Take a look at your most recent cell phone bill. There should be a line item which reads something like “911 Service Fee,” and while the actual fee varies by county, you’re paying at least $1.20 every month for each cell phone you have. Some counties have been authorized to tack on another 30 cents, bringing the total to $1.50.
That’s a lot of money, especially considering there are over 16 million cellular subscribers in New York, but if it provides location information to an emergency dispatcher — as E-911 works from your home phone — then it sounds like money well spent. Now, what if I tell you that the network to make wireless E-911 work in New York is not completely operable even though the surcharge has been collected for over 15 years and the vast majority of the money raised through the surcharge is diverted for other, completely unrelated projects.

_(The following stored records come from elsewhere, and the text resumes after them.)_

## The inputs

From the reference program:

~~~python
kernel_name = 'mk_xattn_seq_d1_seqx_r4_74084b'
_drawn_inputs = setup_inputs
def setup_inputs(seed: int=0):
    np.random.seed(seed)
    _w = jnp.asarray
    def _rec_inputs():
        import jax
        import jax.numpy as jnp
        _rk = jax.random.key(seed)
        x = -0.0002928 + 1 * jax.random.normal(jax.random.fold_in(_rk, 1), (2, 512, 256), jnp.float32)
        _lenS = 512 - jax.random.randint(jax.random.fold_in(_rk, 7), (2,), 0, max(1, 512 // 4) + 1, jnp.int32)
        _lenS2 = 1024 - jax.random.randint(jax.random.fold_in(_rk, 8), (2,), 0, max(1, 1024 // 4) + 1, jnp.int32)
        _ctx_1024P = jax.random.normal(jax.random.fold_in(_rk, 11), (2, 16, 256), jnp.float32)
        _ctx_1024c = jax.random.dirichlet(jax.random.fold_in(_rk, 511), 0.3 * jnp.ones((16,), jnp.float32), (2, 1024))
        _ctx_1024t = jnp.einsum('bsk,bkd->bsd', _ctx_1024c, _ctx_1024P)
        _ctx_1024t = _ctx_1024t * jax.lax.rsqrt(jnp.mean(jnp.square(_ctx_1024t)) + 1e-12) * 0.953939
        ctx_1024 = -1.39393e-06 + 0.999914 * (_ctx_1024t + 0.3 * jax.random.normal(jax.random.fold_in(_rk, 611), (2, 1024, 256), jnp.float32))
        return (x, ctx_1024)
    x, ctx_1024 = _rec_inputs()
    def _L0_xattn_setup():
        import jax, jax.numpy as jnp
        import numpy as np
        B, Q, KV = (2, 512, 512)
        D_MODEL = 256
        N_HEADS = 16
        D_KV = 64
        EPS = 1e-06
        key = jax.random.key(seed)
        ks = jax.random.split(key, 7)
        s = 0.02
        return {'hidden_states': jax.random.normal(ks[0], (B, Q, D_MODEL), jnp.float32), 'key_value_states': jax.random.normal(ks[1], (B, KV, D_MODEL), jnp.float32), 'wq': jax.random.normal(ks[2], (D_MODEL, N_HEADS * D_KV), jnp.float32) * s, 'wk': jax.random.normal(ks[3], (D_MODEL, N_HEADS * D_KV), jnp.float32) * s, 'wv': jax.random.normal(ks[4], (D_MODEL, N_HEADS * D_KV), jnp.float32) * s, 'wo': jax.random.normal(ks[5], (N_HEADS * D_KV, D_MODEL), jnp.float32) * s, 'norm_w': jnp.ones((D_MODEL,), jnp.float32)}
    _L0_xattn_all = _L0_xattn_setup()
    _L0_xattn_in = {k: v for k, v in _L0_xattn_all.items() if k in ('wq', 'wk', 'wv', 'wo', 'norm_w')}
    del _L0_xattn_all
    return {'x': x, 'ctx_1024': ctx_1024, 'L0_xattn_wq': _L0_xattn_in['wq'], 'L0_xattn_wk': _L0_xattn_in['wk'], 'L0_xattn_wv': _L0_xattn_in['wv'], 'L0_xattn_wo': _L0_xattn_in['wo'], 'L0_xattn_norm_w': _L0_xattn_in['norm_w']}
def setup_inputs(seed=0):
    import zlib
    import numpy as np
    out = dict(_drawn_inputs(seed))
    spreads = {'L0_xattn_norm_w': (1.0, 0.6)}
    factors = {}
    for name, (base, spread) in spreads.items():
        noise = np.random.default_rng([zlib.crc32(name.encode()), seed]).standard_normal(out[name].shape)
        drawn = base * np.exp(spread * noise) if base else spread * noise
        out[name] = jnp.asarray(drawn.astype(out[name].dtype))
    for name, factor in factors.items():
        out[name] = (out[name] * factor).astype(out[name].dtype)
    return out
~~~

Let’s just hope you don’t need to reach the 911 operator from your cell phone any time soon.
The topic of the monthly 911 surcharge on cell phone bills was brought to life again as a result of an article in the September 21st Syracuse Post-Standard.
According to research conducted by the paper, only six cents of the $1.20 or $1.50 monthly fee ends up at the 911 call center. The rest of the money has been diverted for a variety of purposes, including sun block for state park workers, dry cleaning at the Department of Corrections, and new boots for the State Police. Keep in mind that the purpose of the fee is to upgrade wireless 911 technology so dispatchers can find you when you dial 911. While pinpointing your location may be important when calling 911 from home in situations where you are unable to speak, identifying the caller’s location in a wireless situation is especially critical because often times the caller may not know exactly where he or she is.
Sometimes the fund diversion is even more pronounced, such as when Governor Paterson opted to take $40 million out of the fund on August 20th to help balance the overall state budget. This money was already earmarked from the wireless 911 fund for a statewide wireless network, a $2 billion system intended to connect state police with all emergency officials. After several years, the statewide wireless network remains unbuilt due to problems with the prime contractor, M/A-COM, Inc. The state agency overseeing that project, the Office for Technology, announced on August 29th that it had issued a letter of default to M/A-COM, Inc. for failure to perform. Under the contract awarded to the company to construct the network, M/A-COM has 45 days to remediate remaining problems with the system and recertify the system as ready for use.
Wireless E-911 is a vital service which is in place in several states. A significant amount of money is raised every month for building the network, but not only is it not complete, money is being siphoned off for unrelated purposes and to fix the state budget. What will it take to end this fiasco and provide emergency location access for all wireless New Yorkers?